» WORK INSTRUCTIONS:
Only lines with the string "hardly" are wanted. Pull them out of the data.
** RECORD EXCERPTS follows **
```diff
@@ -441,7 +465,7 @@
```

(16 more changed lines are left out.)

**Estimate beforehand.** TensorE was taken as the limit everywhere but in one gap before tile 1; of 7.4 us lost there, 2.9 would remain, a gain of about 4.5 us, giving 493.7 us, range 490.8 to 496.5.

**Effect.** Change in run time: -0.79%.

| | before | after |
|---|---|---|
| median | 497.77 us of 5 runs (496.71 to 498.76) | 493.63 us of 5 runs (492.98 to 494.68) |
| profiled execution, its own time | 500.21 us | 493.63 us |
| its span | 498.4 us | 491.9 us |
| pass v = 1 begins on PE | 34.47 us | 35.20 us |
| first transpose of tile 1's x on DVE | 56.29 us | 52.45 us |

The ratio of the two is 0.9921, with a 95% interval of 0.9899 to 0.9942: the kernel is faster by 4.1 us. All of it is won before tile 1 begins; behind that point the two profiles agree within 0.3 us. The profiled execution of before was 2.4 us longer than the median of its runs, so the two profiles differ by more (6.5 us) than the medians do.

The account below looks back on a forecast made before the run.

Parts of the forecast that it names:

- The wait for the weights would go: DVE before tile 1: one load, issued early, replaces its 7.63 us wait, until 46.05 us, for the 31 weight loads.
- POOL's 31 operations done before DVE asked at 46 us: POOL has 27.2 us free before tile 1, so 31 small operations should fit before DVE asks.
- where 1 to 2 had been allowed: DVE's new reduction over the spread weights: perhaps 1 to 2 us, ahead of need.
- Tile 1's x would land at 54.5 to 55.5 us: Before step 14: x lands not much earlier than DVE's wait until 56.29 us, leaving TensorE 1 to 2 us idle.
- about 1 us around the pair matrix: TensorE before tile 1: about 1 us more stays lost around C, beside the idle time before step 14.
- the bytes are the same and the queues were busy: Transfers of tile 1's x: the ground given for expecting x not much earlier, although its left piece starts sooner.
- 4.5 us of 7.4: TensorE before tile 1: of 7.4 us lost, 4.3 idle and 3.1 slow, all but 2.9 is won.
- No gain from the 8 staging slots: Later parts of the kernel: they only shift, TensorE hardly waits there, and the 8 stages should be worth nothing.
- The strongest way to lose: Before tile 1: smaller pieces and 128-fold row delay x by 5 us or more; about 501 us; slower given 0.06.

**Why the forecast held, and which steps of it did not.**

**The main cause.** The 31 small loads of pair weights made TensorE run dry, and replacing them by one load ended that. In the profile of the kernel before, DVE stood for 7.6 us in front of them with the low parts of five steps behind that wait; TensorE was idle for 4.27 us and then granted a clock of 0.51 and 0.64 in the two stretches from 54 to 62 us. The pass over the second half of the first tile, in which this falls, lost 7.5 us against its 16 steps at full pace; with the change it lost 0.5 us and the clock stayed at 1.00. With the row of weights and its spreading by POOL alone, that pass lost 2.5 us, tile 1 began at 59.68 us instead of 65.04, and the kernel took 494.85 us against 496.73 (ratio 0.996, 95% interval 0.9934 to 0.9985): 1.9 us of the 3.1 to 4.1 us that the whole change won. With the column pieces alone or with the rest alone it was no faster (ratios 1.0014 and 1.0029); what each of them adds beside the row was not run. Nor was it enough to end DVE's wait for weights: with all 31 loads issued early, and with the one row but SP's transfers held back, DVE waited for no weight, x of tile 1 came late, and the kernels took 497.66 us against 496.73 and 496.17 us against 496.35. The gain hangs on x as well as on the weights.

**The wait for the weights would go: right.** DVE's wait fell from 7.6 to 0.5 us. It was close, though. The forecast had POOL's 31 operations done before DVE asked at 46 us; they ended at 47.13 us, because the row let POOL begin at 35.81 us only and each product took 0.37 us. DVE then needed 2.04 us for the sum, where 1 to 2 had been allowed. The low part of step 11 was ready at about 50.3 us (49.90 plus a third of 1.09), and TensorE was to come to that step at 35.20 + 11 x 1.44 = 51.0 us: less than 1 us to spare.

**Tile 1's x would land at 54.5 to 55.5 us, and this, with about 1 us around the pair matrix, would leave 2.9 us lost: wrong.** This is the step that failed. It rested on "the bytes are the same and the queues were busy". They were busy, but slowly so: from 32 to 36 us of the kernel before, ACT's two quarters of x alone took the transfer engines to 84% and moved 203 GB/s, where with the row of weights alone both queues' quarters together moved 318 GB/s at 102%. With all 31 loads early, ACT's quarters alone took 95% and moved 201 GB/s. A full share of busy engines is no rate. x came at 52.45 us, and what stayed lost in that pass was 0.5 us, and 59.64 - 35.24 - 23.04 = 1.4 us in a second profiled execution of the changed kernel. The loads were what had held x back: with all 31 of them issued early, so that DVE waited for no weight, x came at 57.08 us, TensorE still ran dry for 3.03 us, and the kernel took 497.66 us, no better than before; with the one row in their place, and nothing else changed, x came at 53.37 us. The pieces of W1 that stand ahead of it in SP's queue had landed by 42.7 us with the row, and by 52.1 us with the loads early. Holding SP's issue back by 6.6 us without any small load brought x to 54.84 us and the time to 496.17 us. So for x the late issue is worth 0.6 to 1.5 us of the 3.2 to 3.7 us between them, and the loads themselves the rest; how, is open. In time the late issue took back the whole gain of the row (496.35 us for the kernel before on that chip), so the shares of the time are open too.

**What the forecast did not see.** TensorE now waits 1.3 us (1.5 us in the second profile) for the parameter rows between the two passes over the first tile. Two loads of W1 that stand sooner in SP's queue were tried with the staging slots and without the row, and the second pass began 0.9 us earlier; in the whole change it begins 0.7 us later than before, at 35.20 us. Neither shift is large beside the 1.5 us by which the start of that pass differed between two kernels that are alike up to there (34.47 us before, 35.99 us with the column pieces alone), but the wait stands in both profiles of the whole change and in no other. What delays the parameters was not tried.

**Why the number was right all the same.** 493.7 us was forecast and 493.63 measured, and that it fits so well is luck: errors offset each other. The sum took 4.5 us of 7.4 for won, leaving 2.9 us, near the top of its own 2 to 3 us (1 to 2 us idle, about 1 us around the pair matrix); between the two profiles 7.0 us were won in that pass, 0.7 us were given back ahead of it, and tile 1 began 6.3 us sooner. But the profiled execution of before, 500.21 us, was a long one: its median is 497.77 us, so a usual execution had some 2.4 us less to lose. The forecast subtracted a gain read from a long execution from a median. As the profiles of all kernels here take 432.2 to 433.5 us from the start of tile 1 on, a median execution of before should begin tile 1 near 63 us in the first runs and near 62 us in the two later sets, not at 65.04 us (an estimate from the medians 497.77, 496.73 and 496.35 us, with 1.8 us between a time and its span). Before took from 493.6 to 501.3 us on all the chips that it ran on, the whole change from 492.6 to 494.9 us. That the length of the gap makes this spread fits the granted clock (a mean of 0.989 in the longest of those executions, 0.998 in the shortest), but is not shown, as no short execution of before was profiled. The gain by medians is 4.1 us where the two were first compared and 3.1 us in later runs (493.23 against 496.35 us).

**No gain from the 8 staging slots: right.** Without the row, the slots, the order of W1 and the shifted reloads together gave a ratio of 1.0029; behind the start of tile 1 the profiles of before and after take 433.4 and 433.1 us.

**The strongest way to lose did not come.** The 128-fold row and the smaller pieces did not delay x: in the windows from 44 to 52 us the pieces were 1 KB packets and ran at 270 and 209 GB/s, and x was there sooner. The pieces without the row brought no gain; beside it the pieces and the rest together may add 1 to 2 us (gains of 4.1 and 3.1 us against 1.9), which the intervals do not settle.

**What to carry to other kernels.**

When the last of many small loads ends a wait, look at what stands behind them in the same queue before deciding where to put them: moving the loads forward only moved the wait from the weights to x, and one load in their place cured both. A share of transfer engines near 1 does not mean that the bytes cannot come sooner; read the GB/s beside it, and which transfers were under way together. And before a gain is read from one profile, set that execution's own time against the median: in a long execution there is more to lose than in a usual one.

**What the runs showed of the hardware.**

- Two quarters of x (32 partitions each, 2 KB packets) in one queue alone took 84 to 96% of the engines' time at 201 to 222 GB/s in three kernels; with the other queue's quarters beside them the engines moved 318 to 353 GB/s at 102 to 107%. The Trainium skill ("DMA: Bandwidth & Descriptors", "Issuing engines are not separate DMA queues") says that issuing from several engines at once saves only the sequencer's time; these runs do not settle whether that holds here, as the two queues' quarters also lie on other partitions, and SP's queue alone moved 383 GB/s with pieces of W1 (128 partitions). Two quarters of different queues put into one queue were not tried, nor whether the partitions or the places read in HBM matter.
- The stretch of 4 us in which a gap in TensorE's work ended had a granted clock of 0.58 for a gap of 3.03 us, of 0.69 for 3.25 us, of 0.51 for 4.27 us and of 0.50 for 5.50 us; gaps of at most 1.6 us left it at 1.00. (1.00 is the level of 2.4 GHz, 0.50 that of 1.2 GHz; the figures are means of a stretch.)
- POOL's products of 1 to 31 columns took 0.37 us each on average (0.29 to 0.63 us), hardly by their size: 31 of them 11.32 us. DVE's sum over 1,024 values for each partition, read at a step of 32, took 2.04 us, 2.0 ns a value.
** End of RECORD EXCERPTS **
» RESULT FOR THIS EXERCISE:
- No gain from the 8 staging slots: Later parts of the kernel: they only shift, TensorE hardly waits there, and the 8 stages should be worth nothing.
- POOL's products of 1 to 31 columns took 0.37 us each on average (0.29 to 0.63 us), hardly by their size: 31 of them 11.32 us. DVE's sum over 1,024 values for each partition, read at a step of 32, took 2.04 us, 2.0 ns a value.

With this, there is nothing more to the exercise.